━━━━━ DATA FOR PROCESSING

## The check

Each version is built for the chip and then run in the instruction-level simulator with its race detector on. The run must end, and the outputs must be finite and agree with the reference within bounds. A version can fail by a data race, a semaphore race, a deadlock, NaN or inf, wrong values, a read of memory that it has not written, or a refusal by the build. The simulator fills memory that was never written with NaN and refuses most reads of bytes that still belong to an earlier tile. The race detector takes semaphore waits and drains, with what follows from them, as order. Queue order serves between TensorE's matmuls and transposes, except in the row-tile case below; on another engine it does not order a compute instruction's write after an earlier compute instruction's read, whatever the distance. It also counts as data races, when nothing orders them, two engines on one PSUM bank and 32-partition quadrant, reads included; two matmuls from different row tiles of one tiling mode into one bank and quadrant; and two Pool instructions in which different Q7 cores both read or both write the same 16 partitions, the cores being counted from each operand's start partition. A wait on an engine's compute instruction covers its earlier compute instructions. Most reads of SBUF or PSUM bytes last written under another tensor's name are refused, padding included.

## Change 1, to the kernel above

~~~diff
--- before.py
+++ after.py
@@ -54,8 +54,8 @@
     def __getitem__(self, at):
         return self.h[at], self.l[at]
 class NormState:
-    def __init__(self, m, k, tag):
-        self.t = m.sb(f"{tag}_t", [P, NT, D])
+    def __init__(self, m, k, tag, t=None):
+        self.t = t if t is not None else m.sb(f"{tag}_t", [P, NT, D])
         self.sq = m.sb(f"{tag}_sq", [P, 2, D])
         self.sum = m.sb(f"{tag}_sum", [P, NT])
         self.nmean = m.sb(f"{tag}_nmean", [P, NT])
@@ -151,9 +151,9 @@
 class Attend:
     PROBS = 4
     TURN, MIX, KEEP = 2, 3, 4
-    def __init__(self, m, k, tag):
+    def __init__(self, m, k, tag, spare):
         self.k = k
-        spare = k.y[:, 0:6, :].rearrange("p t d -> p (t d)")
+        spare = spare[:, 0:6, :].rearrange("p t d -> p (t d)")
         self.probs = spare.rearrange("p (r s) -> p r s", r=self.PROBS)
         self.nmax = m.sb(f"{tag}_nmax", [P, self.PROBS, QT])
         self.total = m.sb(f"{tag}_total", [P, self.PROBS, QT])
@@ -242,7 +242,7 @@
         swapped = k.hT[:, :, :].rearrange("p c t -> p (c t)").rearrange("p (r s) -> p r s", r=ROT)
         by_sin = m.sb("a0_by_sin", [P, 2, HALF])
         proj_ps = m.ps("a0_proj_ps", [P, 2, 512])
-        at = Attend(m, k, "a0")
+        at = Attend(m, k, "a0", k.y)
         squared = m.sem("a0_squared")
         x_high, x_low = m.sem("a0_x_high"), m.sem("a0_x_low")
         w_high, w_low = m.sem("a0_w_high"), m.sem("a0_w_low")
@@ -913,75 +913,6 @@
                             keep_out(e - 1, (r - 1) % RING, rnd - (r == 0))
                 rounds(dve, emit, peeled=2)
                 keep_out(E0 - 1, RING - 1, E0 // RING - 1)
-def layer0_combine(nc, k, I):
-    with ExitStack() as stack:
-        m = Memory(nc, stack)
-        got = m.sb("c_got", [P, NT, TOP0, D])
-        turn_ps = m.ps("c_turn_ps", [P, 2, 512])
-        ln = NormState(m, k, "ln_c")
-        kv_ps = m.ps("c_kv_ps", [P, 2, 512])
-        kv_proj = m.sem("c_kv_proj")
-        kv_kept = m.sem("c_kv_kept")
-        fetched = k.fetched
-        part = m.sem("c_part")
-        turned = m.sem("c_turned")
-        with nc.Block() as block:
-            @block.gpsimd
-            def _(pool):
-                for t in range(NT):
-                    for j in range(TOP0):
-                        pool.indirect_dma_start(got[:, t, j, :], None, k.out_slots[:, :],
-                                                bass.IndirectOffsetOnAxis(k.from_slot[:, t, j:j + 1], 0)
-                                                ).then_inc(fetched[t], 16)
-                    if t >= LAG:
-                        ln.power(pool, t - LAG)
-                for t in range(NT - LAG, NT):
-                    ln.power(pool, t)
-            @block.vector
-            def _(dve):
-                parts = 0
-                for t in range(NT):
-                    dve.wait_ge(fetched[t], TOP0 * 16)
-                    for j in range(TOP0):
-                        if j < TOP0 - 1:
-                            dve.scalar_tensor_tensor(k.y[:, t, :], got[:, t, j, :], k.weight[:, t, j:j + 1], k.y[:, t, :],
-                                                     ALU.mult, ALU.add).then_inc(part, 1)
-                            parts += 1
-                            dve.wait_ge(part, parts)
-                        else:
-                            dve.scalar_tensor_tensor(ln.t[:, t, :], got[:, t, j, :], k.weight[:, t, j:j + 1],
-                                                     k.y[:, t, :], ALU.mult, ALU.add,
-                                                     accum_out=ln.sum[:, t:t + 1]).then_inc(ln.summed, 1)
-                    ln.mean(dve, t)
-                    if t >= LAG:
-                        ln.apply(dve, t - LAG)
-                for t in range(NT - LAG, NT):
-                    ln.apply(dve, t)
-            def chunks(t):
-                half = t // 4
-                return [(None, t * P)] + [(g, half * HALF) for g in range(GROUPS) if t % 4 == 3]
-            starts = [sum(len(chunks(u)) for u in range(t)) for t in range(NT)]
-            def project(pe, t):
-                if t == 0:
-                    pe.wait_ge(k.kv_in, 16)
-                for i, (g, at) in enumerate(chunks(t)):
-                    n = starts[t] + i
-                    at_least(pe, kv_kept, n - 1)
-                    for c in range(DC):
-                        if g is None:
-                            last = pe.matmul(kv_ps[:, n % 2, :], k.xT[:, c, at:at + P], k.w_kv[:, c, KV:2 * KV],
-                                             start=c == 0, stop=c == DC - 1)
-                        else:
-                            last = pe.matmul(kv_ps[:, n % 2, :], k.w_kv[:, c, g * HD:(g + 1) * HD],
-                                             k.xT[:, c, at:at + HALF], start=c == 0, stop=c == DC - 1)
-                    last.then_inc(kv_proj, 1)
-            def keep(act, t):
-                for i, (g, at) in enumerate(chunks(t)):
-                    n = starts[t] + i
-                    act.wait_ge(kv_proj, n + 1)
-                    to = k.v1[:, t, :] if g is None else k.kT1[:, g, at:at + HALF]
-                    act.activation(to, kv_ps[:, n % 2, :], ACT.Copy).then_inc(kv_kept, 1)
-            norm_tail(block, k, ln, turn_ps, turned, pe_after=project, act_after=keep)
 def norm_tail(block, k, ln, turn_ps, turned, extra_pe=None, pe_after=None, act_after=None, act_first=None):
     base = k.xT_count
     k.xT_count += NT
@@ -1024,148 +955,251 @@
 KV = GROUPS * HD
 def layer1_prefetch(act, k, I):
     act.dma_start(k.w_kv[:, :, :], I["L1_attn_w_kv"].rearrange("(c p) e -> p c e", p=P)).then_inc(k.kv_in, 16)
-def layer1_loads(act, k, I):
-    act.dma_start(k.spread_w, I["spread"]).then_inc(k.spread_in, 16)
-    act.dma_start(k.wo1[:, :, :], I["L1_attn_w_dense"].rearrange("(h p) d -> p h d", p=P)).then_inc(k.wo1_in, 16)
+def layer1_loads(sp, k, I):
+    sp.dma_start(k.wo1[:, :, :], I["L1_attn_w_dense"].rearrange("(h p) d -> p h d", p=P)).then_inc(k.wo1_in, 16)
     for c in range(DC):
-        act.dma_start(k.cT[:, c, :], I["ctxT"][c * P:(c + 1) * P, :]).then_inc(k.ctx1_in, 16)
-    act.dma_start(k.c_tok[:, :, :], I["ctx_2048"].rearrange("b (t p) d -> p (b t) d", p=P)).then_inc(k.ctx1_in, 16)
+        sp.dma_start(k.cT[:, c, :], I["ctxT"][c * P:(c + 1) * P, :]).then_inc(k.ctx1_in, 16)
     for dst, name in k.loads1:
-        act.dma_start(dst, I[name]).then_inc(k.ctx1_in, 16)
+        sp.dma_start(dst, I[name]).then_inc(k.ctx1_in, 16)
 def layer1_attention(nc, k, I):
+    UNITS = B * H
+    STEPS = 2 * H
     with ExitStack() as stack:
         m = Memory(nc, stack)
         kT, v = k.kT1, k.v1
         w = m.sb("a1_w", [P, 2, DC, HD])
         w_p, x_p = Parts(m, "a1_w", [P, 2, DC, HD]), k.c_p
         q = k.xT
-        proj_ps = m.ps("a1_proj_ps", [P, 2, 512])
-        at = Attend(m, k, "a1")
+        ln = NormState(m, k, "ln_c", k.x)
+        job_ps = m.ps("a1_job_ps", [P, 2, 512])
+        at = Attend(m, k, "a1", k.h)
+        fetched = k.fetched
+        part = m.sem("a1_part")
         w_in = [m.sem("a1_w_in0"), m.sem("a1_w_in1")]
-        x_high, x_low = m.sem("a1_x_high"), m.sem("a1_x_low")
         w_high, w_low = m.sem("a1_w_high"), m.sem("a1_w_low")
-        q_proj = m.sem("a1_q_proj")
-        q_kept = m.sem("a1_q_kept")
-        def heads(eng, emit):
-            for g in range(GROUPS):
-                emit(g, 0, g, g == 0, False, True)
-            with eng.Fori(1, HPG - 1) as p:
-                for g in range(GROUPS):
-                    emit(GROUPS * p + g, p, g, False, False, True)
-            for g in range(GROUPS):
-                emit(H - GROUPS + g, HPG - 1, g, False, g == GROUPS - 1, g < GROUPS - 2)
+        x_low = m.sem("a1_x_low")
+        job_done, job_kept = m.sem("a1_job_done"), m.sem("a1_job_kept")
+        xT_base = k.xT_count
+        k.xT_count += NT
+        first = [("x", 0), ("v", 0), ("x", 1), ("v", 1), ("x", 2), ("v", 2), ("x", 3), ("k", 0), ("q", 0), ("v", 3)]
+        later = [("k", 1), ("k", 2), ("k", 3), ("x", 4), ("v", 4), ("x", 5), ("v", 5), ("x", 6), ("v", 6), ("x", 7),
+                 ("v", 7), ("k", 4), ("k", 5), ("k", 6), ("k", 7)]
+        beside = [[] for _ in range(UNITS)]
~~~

━━━━━━━━━━

*ABOUT THIS TASK*. Within the records above, determine how many lines contain the word "spare". Respond with that number and no other text.

*REPLY TO THE EXERCISE*. 4